Elizabeth's discussion of communication models sent me back to the PR textbook I used in graduate school. Grunig and Hunt identified four PR Communication Models in Managing Public Relations [James E. Grunig and Todd Hunt, Harcourt, Bace Jovanovich (1984), p. 21].

The two earliest forms of PR communication, according to the authors, were one-way publicity (such as a publicist promoting a movie), followed by the less overtly commercial communication of one-way public information (such as may be practiced by a government public affairs officer).

Grunig and Hunt held that public relations functions at a higher level when it practices two-way communication. They saw corporate PR largely functioning at the level of two-way asymmetric communication, and some regulated utilities achieving the ideal of two-way symmetric communication.
Few, if any, ever achieve completely symmetrical communication. The authors saw this ideal as the ultimate future, but their model comes from a pre-deregulation, pre-corporate downsizing period when big PR staffs served large bureaucratic organizations.
Most of 20th Century PR was largely based on (and depended on) a mass communication/broadcast model. FM radio, cable TV and the Internet all contributed to undermining the broadcast model.
Much like the 19th century railroad, 20th century communication originated from major hubs.
4 Networked Communication Models
From my reading and observation of what has happened since the 'net disrupted these tidy models, we now have at least four networed models with which to contend.

One-to-One Communication: there is no center. Each node may enter into direct dialog with any other node. E-mail between individuals is the most used (and abused) form of electronic communication today. It may be strictly one-to-one, one-to-many (cc and bcc) or one-to-too-many (Spam).

One-to-Many Communication: a Web site (or a blog) may function as a one-way public information medium, but at any time an individual visitor may choose to enter into personal one-to-one communication. For those visitors who remain anonymous, Web traffic logs serve as a feedback loop, providing information on otherwise anonymous visitor preferences and user experience
Smart Web designers strive to provide opportunities and enticements for anonymous visitors to interact through Web forms; thus revealing their identity. You don’t have to be an e-commerce site to benefit from this type of interaction. For example, in both B2B and B2C sites, Web forms provide an opportunity to enter into dialog with a visitor.

Many-to-One Communication: a group of individuals with a shared interest may enter into communication about and interaction with an organization—even influence it. Individuals may post comments (positive or negative) about a product or service in a discussion list on a manufacturer’s (or distributor’s) Web site, about a movie or video game on a fan site, on a blog, on a moderated or un-moderated discussion list (e-mail) or a USENET discussion list. An organization may attempt to monitor or (carefully) influence these discussions (perhaps resulting in positive “buzz”).
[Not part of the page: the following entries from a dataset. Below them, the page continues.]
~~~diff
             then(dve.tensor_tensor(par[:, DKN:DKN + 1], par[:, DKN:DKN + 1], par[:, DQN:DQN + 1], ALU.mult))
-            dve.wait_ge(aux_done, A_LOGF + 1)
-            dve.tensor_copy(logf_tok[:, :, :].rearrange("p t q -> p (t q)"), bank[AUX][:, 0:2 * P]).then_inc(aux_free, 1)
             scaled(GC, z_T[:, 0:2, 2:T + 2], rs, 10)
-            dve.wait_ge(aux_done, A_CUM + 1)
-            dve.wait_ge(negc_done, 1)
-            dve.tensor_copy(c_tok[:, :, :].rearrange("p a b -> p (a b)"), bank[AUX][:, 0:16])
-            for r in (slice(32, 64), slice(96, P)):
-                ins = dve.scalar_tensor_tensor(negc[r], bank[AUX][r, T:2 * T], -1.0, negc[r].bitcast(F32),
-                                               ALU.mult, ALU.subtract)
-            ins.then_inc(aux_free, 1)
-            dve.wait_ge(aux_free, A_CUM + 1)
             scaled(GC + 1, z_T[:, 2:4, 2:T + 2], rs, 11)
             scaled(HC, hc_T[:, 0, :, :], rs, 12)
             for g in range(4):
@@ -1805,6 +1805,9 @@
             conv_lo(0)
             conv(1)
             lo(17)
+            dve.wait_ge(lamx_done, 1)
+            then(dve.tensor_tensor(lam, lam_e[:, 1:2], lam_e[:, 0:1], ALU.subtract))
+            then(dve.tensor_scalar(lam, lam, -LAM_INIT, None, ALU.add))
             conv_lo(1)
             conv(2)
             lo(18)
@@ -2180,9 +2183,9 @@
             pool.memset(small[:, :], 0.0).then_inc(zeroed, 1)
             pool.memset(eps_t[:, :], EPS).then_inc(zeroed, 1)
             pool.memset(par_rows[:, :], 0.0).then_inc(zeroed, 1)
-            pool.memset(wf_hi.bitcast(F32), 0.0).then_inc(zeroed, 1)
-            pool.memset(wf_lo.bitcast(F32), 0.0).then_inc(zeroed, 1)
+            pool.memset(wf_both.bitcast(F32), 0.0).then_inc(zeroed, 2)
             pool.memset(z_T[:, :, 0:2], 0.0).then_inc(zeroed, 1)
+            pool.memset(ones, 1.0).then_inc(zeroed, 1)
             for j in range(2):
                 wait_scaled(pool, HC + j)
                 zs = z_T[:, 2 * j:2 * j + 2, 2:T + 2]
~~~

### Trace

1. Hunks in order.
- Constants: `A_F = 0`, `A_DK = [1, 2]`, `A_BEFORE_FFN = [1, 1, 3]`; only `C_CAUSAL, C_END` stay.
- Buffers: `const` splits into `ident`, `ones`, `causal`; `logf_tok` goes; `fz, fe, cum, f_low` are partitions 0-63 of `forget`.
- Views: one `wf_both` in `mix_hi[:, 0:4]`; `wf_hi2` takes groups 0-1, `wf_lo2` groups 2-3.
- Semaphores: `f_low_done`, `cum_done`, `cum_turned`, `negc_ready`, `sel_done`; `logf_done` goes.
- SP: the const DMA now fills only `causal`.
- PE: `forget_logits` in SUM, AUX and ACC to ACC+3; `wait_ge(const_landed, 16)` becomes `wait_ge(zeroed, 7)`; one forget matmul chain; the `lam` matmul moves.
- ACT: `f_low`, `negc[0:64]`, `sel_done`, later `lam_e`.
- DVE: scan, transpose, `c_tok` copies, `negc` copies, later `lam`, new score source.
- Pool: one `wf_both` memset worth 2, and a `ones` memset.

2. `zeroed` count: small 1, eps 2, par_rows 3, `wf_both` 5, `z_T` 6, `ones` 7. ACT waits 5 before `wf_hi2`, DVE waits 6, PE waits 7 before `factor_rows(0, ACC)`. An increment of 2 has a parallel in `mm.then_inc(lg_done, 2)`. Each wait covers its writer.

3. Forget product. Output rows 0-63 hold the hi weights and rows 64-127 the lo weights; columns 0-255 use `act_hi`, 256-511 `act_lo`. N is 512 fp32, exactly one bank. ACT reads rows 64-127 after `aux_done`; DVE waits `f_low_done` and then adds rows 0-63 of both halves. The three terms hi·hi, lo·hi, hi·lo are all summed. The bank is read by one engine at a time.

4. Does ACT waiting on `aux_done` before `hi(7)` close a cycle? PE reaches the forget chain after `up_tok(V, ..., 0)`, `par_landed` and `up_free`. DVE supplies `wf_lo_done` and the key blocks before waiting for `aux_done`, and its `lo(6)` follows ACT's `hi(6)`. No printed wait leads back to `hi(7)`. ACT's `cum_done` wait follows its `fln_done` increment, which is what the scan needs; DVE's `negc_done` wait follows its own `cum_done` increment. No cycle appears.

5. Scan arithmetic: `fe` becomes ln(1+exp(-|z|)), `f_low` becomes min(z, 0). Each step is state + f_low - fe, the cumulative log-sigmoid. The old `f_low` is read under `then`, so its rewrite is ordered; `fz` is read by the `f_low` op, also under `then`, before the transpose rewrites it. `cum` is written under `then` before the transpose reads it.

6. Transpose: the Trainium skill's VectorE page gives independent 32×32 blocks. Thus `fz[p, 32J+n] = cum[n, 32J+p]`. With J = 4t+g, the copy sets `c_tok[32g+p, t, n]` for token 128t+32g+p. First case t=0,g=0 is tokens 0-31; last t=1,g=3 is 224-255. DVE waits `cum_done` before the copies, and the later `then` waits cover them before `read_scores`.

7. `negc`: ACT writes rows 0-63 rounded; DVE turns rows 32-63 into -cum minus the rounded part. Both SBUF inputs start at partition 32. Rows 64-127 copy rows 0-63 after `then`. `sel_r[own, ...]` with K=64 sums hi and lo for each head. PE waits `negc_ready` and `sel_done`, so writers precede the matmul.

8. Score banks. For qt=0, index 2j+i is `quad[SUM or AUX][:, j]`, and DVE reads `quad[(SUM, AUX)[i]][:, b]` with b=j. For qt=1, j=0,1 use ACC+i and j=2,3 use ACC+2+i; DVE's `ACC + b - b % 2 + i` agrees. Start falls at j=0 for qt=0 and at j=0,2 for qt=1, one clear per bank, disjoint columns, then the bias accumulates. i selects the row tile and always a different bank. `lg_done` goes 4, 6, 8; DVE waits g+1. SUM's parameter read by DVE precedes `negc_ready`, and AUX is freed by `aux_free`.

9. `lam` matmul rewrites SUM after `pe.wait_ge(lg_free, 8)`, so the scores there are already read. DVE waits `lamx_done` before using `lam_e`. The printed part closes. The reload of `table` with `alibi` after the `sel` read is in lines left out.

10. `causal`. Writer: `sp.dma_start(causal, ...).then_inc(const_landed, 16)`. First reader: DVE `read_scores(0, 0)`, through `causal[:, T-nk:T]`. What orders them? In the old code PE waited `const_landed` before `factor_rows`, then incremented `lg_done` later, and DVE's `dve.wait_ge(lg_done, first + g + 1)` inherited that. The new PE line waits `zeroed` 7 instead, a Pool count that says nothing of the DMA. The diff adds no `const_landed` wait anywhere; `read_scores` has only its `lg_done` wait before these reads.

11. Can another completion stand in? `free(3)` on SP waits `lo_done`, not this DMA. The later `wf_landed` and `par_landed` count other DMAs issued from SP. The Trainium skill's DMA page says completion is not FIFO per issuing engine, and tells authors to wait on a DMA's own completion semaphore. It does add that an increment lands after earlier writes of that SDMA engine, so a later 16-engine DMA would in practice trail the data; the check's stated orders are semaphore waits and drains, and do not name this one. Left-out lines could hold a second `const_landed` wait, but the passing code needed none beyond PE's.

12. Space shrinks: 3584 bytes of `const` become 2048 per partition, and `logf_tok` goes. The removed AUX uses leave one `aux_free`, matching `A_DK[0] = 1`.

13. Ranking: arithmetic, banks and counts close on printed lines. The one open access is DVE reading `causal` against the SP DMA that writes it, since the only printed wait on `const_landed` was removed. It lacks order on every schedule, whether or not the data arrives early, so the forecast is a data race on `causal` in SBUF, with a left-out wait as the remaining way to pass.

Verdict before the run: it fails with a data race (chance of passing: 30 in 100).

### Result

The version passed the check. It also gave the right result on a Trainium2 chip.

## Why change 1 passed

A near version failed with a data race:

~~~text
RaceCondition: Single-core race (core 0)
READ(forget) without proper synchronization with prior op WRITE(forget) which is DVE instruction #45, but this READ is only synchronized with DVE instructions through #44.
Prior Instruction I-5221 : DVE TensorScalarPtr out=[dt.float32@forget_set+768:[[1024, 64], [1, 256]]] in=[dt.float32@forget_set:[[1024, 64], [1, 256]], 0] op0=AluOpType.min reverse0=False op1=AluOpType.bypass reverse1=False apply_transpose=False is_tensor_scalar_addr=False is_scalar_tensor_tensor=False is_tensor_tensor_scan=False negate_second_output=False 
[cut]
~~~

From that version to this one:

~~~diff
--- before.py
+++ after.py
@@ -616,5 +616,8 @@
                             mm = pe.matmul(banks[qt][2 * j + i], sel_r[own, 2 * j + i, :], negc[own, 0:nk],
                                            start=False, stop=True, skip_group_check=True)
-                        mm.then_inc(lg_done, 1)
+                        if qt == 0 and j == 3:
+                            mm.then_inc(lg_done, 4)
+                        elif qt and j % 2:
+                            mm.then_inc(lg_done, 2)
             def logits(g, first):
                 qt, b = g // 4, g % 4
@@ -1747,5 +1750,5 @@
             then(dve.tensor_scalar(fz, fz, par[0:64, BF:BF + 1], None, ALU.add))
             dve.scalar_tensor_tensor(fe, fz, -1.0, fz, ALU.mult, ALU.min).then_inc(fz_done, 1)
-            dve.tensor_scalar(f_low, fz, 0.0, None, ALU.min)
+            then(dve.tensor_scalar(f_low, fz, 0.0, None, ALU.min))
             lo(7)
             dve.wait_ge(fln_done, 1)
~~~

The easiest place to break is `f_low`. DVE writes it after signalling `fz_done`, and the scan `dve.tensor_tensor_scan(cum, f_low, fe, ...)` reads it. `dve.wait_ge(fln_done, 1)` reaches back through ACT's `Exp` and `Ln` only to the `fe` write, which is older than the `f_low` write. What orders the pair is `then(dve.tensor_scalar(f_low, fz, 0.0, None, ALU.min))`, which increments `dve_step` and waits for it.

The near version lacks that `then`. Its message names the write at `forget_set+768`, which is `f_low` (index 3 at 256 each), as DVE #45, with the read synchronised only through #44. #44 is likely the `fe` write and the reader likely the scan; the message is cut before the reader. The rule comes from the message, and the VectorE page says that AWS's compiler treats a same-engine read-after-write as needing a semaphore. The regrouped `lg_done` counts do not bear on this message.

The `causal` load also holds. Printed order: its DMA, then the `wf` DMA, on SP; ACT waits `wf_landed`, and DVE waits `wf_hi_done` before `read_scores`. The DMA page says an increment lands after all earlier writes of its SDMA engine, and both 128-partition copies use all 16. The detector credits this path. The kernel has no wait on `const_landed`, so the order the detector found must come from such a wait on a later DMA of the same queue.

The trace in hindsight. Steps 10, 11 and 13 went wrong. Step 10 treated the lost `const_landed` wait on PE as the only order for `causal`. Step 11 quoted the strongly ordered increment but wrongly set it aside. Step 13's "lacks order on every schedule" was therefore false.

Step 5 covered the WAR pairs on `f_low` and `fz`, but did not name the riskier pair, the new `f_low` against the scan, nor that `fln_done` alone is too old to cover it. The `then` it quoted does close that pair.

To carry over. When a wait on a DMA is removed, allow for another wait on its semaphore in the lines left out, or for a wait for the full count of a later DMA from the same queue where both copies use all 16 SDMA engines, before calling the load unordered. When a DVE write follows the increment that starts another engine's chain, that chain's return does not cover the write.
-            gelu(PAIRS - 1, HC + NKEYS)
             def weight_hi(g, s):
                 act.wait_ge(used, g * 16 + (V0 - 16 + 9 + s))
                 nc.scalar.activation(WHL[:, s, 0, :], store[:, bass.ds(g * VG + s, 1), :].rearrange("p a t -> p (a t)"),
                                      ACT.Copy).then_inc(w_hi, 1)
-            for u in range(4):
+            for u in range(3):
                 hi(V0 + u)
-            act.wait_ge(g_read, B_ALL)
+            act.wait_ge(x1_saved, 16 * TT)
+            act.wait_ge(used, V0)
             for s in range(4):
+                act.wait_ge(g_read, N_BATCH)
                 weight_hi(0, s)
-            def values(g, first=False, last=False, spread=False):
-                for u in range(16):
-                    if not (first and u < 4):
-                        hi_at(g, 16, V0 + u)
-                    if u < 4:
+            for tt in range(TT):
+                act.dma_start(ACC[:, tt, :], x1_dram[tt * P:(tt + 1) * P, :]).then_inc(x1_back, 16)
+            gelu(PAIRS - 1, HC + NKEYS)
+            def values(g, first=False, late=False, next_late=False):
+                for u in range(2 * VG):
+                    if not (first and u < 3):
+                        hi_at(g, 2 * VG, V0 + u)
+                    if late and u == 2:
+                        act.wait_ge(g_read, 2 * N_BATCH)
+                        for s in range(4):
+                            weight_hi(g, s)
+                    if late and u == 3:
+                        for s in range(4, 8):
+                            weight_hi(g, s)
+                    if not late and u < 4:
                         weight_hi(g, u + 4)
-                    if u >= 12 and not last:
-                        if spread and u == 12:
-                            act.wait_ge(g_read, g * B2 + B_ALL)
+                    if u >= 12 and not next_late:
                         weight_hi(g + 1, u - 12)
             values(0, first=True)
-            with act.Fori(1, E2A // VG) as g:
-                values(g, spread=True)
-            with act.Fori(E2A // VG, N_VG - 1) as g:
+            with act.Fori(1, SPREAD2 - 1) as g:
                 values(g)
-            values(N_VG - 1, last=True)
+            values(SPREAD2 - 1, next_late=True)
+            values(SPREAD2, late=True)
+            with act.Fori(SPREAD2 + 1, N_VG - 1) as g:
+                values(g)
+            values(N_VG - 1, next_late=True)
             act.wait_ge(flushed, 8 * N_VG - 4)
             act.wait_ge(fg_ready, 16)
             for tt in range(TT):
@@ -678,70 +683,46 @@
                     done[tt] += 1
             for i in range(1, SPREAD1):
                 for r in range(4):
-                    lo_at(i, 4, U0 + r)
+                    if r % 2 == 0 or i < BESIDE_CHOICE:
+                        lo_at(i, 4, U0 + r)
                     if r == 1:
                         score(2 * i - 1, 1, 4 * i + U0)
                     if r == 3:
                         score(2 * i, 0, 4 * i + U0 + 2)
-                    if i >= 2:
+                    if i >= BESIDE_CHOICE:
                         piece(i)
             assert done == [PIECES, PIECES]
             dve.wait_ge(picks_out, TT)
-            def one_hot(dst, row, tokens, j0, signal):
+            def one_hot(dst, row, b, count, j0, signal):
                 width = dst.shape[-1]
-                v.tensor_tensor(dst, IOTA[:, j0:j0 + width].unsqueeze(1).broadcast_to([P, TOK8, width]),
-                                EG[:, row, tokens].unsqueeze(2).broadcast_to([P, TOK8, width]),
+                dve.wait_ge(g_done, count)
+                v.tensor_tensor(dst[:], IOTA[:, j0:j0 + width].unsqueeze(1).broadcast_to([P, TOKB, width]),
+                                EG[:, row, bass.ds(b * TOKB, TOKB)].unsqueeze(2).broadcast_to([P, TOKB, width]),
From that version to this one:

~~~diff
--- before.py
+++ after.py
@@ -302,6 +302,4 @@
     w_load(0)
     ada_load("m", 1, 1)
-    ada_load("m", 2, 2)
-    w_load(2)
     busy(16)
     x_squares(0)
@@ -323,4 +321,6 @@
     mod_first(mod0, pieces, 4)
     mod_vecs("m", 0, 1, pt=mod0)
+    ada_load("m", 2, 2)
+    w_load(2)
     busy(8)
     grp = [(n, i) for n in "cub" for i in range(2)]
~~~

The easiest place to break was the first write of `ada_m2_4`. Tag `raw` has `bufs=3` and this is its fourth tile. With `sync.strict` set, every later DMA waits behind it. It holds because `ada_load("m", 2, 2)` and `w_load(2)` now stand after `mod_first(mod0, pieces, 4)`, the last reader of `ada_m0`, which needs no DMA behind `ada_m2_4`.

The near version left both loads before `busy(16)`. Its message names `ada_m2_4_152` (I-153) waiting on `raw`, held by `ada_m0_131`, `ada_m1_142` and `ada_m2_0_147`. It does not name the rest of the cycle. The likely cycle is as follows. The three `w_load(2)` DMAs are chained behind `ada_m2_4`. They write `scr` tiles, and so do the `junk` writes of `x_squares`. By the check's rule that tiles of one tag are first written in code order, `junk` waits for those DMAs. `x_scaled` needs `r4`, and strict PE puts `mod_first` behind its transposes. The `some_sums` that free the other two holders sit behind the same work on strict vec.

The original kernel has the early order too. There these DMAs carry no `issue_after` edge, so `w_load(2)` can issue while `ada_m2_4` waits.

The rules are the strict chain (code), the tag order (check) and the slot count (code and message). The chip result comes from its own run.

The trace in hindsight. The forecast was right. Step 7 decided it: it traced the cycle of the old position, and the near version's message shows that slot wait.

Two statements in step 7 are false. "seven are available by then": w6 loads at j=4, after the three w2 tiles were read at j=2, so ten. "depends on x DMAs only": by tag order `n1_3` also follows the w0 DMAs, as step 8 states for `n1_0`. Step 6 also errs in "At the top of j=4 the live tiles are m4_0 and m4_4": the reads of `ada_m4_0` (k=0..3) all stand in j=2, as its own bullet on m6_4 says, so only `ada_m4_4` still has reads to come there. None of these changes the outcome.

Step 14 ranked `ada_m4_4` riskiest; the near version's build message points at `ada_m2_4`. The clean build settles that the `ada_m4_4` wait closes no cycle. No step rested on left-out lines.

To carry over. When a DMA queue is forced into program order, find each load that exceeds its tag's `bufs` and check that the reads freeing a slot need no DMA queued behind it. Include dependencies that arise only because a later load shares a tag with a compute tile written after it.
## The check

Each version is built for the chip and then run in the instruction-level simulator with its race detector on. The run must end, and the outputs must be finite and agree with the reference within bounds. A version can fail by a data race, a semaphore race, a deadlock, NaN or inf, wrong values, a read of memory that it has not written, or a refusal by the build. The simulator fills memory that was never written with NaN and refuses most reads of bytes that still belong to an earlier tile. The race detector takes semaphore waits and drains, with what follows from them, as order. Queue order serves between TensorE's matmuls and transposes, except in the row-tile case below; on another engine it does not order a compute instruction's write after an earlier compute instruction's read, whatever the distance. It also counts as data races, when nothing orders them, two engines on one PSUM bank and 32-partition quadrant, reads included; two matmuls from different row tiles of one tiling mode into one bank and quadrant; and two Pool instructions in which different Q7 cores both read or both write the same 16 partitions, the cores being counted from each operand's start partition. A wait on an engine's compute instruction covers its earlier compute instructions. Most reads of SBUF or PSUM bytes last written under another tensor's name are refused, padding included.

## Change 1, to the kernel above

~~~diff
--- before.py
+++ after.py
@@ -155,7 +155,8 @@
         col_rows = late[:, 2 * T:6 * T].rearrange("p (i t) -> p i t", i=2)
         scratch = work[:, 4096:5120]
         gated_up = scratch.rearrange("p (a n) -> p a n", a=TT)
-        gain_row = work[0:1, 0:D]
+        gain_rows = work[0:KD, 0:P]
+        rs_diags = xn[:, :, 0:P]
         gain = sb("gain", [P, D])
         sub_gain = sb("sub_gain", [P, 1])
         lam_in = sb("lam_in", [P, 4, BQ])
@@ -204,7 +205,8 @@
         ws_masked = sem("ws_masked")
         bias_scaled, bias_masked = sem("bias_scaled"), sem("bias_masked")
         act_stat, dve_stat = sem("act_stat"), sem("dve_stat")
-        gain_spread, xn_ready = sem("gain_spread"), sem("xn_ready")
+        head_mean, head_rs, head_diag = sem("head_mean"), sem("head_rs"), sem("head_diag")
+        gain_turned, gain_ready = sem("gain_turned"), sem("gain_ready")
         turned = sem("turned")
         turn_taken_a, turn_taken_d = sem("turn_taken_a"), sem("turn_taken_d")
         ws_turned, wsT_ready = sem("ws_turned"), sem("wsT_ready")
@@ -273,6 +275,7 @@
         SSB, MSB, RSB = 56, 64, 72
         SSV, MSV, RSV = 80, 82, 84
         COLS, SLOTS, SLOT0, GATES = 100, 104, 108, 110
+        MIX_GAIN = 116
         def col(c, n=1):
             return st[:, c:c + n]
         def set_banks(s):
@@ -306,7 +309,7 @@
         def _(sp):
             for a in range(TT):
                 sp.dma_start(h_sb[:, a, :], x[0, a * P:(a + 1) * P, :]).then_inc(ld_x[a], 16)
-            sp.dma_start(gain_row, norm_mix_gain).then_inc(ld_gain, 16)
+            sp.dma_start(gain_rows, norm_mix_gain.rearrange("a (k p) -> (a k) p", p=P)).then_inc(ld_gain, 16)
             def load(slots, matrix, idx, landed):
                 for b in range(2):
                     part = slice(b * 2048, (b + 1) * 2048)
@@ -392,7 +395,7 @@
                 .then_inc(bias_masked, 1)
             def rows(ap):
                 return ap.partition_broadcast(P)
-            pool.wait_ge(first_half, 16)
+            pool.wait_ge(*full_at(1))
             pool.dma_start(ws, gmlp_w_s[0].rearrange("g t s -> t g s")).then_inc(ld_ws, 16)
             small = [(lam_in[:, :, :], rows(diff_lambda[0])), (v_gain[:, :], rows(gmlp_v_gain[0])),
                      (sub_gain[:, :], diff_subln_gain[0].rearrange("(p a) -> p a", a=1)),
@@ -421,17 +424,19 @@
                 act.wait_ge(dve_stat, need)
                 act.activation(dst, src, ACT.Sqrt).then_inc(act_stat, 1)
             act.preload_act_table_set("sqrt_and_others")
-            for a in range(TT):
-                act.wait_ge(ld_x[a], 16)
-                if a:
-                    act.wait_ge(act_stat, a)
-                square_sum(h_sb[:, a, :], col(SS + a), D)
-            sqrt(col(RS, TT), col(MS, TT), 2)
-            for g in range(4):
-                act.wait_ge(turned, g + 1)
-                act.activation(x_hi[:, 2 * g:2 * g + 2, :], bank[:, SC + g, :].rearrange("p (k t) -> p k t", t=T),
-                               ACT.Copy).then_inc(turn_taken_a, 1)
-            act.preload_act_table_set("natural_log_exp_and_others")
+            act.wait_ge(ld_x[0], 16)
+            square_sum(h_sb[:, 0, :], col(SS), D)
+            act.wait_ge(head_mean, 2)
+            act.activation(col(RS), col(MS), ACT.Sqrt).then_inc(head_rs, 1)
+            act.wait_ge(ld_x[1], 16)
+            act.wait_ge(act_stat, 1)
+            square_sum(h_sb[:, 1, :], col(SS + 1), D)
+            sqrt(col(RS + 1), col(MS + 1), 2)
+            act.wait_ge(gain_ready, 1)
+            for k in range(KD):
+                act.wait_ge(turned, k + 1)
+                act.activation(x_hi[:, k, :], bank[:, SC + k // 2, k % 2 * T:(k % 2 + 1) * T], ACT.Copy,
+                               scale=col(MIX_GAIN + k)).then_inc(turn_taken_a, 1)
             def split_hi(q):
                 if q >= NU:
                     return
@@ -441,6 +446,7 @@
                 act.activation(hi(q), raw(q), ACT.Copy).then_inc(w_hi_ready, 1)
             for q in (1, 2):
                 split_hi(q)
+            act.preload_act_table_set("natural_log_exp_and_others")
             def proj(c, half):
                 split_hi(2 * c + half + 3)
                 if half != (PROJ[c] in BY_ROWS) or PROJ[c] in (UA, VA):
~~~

One-to-Many-to-Many Communication: According to Jim Hagel, former chief strategy officer of Twelve Entrepreneuring and before that head of strategy and e-commerce at McKinsey & Company, customers don’t want a one-to-one relationship with a vendor but one-to-many vendors, plus one-to-many of each vendor’s customers. Hagel predicts “infomediaries” or agents who will broker the exchange of information on the Web between customers and corporations. These already exist in large number for e-commerce transactions.